Using the back of his hand, he swipes at his face, coating it in blood.
I raise my own hand to inspect the damage I’ve caused him, but the second I attempt to move my fingers, a cry leaves my lips.
Shit, I think I’ve dislocated my knuckle or something.
I know better than that, I’ve trained in self-defence for years.
“Give me your hand,” he says sternly, all emotion draining from him.
“It’ll be fine, don’t worry,”
“Don’t worry? My face just broke your hand. If we don’t look at it, you won’t be going to work any time soon. Now, give me your hand.”
Well, fuck. I didn’t think of that. All I thought was the need to escape. Of the memories that came over me.
“What are you going to do? I’m best seeing a doctor or something,” I say.
“Well, it’s a good job there's one right in front of you,” he says with a smile.

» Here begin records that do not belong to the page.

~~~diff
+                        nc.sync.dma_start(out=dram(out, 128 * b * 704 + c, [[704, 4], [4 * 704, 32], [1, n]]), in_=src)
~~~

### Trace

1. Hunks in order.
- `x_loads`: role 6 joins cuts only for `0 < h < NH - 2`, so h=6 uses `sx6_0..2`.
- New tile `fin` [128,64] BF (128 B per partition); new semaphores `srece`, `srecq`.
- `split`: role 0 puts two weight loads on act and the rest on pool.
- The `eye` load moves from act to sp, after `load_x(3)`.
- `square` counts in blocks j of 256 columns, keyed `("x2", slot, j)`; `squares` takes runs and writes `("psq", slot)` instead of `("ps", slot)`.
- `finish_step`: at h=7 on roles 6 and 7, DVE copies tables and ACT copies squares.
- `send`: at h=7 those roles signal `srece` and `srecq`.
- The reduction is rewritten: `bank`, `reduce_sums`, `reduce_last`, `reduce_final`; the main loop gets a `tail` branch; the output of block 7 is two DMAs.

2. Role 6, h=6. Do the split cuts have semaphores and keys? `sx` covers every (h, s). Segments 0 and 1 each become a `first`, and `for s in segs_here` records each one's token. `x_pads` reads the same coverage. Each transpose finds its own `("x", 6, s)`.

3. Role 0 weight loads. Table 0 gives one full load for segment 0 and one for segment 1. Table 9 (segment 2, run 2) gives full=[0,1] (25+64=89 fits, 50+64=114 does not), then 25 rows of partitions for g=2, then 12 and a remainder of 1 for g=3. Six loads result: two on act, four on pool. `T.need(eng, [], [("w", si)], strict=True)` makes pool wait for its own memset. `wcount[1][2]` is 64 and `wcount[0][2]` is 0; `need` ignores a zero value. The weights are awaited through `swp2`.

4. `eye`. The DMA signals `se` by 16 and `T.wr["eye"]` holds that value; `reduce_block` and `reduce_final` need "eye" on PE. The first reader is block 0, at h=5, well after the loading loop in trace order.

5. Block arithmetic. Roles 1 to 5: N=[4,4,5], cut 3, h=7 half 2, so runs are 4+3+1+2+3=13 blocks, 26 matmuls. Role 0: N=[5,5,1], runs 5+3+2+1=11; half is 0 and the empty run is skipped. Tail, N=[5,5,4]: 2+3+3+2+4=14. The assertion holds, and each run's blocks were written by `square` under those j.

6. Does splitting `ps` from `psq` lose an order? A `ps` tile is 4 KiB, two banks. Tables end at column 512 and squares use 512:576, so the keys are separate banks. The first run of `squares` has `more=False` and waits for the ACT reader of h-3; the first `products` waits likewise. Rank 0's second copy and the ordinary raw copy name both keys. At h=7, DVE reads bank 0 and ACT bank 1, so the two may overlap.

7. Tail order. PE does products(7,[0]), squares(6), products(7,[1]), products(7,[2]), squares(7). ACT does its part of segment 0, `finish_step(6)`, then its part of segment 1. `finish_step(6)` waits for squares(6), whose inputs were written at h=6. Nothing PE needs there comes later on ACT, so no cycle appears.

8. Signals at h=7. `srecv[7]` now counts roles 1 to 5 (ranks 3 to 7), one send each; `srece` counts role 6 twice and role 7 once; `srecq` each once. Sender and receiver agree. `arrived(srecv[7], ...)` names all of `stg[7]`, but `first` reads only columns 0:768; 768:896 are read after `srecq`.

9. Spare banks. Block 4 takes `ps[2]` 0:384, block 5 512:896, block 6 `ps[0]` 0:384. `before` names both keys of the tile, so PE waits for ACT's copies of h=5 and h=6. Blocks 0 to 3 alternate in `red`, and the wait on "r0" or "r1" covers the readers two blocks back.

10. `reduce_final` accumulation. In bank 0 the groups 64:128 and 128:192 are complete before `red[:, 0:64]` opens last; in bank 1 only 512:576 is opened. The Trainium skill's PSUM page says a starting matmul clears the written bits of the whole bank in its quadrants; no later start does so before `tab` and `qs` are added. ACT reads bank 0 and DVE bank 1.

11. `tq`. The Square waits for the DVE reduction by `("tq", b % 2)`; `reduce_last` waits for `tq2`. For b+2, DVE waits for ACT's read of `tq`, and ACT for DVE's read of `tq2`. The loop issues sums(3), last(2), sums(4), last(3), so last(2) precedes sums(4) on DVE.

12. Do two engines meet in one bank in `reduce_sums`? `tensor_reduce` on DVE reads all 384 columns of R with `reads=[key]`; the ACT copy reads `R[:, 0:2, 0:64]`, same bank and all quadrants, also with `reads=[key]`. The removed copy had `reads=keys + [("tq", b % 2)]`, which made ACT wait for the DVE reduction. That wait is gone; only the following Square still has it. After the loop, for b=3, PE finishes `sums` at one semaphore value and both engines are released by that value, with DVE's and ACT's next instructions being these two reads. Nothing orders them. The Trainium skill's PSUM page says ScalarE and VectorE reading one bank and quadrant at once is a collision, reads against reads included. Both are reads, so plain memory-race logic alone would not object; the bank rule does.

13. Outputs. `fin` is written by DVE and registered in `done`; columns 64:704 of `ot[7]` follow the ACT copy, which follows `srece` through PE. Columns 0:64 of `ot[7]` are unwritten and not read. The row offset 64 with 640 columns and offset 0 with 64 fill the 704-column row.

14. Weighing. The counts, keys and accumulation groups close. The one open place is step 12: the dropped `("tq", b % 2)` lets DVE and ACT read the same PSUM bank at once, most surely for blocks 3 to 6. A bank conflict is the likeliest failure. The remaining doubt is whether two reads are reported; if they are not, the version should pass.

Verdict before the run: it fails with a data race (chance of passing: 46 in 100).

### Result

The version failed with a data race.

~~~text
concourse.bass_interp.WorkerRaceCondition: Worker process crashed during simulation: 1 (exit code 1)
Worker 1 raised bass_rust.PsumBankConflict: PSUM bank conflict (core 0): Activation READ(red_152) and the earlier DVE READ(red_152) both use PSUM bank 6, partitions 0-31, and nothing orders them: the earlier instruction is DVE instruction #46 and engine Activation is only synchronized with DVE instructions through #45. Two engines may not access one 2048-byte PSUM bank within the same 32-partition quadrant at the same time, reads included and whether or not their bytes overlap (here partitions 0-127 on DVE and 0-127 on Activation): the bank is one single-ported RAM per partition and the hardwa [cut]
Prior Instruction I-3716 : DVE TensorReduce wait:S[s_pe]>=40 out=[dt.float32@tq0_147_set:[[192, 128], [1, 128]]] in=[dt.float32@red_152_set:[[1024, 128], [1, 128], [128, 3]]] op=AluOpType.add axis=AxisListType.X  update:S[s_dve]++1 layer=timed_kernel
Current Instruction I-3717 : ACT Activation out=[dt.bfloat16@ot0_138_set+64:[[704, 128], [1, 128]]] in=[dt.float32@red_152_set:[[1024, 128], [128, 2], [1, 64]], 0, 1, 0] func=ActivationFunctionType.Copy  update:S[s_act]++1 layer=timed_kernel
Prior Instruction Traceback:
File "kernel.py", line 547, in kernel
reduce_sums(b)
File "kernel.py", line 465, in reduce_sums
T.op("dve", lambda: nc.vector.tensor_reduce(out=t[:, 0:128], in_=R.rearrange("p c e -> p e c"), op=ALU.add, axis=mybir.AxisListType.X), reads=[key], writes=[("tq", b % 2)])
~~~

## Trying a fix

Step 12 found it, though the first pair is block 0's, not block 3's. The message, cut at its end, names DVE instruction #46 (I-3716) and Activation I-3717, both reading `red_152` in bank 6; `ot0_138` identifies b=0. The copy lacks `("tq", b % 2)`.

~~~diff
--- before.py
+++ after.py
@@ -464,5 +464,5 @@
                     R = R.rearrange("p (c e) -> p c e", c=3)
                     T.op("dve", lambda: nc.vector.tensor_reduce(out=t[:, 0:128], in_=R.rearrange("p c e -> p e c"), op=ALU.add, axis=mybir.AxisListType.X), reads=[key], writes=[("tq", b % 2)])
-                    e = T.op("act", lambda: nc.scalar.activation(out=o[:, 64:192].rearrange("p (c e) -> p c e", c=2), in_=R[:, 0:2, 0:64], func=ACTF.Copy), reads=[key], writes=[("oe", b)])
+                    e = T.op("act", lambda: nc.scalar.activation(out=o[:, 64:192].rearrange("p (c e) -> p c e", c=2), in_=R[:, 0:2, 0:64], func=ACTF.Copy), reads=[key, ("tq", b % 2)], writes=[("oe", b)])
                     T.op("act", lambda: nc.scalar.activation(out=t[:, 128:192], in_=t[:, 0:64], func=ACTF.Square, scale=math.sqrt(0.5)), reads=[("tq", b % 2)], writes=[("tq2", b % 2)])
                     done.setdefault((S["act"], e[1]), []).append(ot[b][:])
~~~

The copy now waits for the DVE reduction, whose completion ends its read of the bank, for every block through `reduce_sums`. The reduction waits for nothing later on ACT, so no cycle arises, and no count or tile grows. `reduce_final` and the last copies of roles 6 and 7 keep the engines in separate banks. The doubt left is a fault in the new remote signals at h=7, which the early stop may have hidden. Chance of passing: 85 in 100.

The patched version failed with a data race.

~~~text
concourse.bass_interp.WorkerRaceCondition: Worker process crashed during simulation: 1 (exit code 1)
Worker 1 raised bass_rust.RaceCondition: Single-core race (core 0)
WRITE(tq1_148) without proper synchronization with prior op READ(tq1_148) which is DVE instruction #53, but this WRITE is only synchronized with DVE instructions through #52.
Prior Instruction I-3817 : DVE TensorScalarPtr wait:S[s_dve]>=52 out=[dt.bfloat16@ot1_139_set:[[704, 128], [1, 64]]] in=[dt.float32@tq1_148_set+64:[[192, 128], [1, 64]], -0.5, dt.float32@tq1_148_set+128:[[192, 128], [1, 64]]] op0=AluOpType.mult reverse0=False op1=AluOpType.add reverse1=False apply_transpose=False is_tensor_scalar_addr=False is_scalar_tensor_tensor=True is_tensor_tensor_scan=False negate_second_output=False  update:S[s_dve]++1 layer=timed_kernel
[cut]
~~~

Well, that makes sense. He has the whole look going for him, and it explains the tidiness of his apartment. Why does he seem more attractive now that I know his job role? Wasn’t he gorgeous enough before?
“You're a doctor? And I hit you! I’m so sorry,” I cringe, looking down at the floor. I’m sure this is a felony. I don’t think I'd cope well in prison. I'd be someone's bitch in no time.
With his free hand, he uses it to lift my chin.
“You have nothing to be sorry for. Actually, I'm quite impressed, not many people could throw a punch like you,” he winks. “Come on, let's go and get you checked over.”